Tomorrow, y'all. Tomorrow. After years of our hinting not even the least bit subtly, my mom is finally making the move to be with us. She flies in tomorrow while most of her earthly possessions take a cross-country road trip. Prayers for the move and for the years afterward all appreciated!
{Imagine photo of sold sign at the new house here. Imagine long enough and the picture might just appear post-closing!}
This kid looks so OLD! She's only three - why does she look like she rules the school??? My heart, this one.
This boy is the stinking sweetest boy that ever lived. Ever. Your arguments in opposition are invalid. I can't even be mad at him when he gets up in the middle of the night - he snuggles up close and says ever so sweetly, "hi!" Ok, I suppose I can get a little irritated when he pulls what little is left of my hair...but not much.
The husband is grounded. I am trying to plan ways to rid our house of things (like the piles in the basement), and he brings home this "for the boy." Because some guy was stalking him waiting to buy it if he didn't. He is grounded, and cleaning out the basement over Memorial Day. He has been so notified.
"More than THREE FEET long" Really? |
In an odd turn of events, I cannot think of ONE THING that I want for Mother's Day. The one gift I asked for I was informed would be inappropriate for the day. Nothing tawdry, you crazy kids - I wanted one day of alone time. One full day and night of alone, quiet time. QUIET TIME. Apparently it is not appropriate to ask to be alone on Mother's Day. My bad - I didn't mean it had to be that day.
This leads me to think I should check out a silent retreat this summer. And go to Mass more often if I can. Well, that last part was from my morning prayer. I was seeking peace and opened the Gospel for today, and Jesus told me that whoever wants life within them will eat and drink of Him. I'd better to eating and drinking more of that and less fearing Mass with both toddlers in tow. I can do anything through Christ, right? RIGHT??

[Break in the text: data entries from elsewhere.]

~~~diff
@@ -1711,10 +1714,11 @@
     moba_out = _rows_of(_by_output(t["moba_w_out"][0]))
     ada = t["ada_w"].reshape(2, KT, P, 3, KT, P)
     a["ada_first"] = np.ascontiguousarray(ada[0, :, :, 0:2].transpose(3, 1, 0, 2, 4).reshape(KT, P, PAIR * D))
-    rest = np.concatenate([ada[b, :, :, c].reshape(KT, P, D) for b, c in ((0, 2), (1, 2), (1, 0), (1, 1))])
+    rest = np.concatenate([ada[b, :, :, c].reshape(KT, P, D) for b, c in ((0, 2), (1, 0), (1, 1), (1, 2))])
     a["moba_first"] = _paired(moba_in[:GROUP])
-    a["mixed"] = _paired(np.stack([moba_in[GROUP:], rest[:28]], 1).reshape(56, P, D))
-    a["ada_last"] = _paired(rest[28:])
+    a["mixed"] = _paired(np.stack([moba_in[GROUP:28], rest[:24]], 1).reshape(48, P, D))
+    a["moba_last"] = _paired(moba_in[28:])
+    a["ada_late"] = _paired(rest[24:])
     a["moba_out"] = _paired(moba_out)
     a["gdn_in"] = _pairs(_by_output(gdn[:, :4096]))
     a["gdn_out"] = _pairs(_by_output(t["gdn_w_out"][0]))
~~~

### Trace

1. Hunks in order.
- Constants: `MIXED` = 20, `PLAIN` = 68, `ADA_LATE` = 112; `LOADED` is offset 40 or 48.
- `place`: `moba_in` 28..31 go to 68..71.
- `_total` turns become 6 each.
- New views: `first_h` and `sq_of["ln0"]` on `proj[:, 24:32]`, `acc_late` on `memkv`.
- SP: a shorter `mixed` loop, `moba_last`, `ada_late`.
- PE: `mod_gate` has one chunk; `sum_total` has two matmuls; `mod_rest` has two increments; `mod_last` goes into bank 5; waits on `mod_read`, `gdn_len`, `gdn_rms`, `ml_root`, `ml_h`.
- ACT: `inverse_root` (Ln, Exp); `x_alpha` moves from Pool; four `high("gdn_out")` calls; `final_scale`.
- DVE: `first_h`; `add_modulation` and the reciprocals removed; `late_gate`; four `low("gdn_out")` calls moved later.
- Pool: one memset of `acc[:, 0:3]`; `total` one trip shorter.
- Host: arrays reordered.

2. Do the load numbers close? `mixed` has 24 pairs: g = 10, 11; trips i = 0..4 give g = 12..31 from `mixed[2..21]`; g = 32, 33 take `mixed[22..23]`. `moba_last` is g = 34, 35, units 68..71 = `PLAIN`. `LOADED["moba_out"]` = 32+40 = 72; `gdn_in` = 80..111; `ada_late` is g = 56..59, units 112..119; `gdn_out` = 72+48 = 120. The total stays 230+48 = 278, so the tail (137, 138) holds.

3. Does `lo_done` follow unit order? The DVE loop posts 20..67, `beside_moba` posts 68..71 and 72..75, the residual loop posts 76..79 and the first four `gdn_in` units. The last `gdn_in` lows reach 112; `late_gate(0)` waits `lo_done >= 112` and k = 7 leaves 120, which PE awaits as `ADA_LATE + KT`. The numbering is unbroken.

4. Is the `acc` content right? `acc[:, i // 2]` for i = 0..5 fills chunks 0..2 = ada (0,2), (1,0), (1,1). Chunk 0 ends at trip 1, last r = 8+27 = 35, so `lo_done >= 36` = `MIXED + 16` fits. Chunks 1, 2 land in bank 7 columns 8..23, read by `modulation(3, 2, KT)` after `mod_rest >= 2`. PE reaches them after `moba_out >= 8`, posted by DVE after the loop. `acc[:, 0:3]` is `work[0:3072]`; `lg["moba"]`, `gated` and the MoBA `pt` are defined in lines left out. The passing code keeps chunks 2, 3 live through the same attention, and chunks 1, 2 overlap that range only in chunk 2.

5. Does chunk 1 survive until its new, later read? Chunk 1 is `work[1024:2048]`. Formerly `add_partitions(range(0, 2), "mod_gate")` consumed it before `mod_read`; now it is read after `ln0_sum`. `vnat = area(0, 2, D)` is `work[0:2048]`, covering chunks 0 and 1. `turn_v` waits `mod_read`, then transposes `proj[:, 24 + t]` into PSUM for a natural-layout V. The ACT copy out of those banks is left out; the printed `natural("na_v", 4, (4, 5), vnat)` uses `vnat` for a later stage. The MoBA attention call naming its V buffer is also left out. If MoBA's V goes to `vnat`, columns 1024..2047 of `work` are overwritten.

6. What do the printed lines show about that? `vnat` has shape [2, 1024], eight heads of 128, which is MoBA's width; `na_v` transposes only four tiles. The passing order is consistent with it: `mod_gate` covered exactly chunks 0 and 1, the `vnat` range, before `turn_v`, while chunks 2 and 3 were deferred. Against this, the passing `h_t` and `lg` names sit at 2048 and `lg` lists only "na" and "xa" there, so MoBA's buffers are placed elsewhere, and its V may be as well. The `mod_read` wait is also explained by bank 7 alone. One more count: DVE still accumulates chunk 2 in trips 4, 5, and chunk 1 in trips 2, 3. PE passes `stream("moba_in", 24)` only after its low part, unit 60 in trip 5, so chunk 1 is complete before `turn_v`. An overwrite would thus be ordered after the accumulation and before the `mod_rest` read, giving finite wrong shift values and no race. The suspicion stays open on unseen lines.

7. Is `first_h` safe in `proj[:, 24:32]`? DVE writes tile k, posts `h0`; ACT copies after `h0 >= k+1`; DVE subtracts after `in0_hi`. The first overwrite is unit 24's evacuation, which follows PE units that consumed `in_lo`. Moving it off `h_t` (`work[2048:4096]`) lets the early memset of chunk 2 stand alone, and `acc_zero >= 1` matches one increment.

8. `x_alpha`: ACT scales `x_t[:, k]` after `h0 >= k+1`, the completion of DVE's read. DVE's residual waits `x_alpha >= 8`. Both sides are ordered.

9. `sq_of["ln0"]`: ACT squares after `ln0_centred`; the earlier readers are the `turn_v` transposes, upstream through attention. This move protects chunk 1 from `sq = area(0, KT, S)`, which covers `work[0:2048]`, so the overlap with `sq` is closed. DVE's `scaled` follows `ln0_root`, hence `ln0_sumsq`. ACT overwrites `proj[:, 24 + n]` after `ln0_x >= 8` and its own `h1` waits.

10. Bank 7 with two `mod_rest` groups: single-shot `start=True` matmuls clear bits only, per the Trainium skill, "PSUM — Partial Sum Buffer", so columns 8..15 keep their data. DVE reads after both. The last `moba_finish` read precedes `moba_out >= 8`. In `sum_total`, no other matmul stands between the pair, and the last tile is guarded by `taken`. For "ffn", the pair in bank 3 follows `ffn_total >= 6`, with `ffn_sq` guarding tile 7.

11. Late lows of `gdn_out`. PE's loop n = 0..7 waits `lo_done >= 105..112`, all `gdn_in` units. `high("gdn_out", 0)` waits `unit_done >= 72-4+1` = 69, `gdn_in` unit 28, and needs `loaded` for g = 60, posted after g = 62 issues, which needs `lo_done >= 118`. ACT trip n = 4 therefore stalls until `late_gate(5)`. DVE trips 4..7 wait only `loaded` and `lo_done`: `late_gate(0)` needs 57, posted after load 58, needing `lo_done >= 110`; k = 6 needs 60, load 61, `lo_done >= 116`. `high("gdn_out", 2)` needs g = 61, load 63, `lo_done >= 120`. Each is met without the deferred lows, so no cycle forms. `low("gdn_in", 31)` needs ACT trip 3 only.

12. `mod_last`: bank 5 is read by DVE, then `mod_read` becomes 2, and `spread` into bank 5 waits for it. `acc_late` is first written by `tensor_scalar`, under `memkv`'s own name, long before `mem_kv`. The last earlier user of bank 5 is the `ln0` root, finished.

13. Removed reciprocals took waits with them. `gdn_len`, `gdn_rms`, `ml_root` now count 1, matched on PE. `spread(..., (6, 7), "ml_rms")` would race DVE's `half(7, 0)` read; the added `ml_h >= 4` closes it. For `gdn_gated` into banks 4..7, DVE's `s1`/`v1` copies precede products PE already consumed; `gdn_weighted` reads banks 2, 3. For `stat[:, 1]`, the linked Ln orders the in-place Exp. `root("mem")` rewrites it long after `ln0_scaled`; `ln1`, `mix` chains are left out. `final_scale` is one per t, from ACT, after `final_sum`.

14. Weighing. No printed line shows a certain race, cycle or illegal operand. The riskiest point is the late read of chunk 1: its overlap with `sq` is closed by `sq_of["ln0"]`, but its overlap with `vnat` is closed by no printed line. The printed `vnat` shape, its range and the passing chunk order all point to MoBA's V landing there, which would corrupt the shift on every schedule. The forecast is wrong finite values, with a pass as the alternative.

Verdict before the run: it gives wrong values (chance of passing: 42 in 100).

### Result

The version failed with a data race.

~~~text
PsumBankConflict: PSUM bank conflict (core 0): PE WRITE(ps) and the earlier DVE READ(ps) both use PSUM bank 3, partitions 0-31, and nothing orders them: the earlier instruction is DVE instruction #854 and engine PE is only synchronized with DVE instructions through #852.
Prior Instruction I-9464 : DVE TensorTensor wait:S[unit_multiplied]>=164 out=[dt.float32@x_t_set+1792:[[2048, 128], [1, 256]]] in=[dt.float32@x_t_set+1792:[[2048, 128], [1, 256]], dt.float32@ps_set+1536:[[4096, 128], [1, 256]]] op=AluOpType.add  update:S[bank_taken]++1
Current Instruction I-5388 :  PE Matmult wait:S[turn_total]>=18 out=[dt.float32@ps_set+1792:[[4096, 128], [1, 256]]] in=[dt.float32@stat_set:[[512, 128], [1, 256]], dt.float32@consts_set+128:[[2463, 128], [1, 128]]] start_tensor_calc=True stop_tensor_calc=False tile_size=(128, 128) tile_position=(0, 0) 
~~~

I've mentioned on a few previous occasions that I was toying with opening some type of shop, and I think I am finally ready to take the plunge. Over the last month, I have really enjoyed the sketching and lettering I've been doing, so now I have a handful of sketches to ink and put up for sale. It's not a huge investment and I will see where it goes, but there sure are a lot of pretty little butterflies flying around my stomach. A huge thanks to all the lovely ladies who were so supportive when I made the announcement on Instagram - it was just what I needed to take the last step off the edge and jump in. So...coming soon...
(Rakstar Designs is the name I've used for my photography for a few years) |
Seriously, everyone is reading it! |
And...I'm off to power-of-attorney this closing for my mom's house. Power ain't what it's cracked up to be, let me tell you! I'm ready to hand those reins back on over to her. Tomorrow. Blessed tomorrow!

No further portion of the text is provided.